Telltale signs of climate change do exist, and some are dramatic, such as the stunning then-and-now photographs of the world’s great glaciers. Of the 150 glaciers identified and photographed a century ago in Montana’s Glacier National Park, for example, only 25 exist today and researchers predict that most of these will be gone by 2030. Glaciers are receding all over the world, and no reputable scientist disputes that this is being caused by climate change. Two remarkable new studies by young scientists at the Cornell Lab have shed dramatic new light on an important (and alarming) biological effect of climate change.

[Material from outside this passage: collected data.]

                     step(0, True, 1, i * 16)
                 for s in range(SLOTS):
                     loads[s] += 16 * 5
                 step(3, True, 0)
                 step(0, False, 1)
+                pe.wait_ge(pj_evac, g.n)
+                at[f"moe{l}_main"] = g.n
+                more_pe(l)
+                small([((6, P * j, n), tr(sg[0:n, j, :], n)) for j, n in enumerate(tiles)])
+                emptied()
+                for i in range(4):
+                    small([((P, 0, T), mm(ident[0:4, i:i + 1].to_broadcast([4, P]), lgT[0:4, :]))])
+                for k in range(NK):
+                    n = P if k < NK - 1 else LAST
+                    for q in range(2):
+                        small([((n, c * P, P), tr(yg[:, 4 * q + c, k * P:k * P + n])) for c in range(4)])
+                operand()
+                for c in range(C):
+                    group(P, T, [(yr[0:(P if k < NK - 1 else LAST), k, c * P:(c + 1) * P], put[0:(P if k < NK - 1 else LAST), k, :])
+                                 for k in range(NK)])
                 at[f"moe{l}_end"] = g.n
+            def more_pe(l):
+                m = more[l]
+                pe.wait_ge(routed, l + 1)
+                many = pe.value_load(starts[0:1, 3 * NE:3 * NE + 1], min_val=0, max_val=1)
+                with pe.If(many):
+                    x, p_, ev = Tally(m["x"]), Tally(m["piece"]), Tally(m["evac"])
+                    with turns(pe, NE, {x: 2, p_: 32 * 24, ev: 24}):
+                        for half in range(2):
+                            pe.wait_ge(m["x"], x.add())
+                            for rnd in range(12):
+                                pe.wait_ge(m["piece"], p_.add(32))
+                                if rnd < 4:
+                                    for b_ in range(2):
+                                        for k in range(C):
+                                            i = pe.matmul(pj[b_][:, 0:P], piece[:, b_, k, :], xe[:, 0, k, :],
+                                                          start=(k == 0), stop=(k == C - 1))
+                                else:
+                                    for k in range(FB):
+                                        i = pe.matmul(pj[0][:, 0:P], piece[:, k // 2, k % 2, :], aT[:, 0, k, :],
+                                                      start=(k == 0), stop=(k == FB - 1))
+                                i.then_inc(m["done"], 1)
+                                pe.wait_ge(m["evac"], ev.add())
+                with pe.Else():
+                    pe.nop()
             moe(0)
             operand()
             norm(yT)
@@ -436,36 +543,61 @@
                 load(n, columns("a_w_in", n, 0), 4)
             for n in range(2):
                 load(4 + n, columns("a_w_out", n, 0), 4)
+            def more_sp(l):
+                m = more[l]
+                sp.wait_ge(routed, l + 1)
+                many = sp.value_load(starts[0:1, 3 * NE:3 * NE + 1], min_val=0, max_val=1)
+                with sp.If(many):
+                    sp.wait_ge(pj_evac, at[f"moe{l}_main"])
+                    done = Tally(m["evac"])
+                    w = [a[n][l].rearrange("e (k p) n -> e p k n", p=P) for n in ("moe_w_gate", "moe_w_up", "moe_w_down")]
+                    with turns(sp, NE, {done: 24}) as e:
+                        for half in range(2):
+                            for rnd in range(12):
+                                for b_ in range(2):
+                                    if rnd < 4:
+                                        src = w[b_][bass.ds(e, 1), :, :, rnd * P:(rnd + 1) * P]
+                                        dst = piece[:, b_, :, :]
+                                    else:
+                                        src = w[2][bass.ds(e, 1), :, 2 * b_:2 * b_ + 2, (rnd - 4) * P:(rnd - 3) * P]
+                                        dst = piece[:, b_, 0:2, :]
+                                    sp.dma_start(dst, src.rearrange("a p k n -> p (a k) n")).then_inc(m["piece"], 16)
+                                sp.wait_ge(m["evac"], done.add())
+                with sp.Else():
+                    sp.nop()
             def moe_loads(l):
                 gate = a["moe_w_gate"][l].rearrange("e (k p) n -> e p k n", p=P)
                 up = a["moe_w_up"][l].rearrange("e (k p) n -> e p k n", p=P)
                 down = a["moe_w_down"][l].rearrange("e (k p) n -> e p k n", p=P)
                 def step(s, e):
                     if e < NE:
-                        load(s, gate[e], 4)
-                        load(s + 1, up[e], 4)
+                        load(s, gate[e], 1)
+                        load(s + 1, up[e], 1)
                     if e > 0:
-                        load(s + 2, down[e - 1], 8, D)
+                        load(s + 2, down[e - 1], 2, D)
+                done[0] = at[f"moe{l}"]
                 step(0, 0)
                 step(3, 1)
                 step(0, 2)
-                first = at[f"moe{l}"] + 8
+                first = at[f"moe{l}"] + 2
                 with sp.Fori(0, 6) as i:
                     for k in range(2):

Cornell grad student Ben Freeman and his wife, Alexa Class Freeman, spent a physically demanding year in New Guinea replicating Jared Diamond’s famous lowland-to-mountaintop surveys of bird distributions on Mt. Karimui in 1965 and the offshore island of Karkar in 1969 (see ScienceScope, page 12). Using mist nets, playbacks, point counts, and excellent birding skills, Ben and Alexa carefully documented the minimum and maximum elevations for all bird species detected on both mountains. Back at the Lab, they compared their data with Diamond’s, and the results are astonishing: bird communities are rapidly shifting their distributions upslope, just as predicted by climate change models. To quote from their Abstract, “upslope shifts averaged 113 m (Mt. Karimui) and 152 m (Karkar Island) for upper limits and 95 m (Mt. Karimui) and 123 m (Karkar Island) for lower limits.” Moreover, by assembling all the evidence they could find from comparable re-survey studies around the world, they conclude that tropical species are shifting upslope faster and more dramatically than are temperate zone species. From a conservation standpoint, this is a major discovery because tropical mountain ranges host some of the world’s most diverse and locally endemic communities. Hundreds of species restricted to the mountaintops are now at risk of being squeezed out of existence.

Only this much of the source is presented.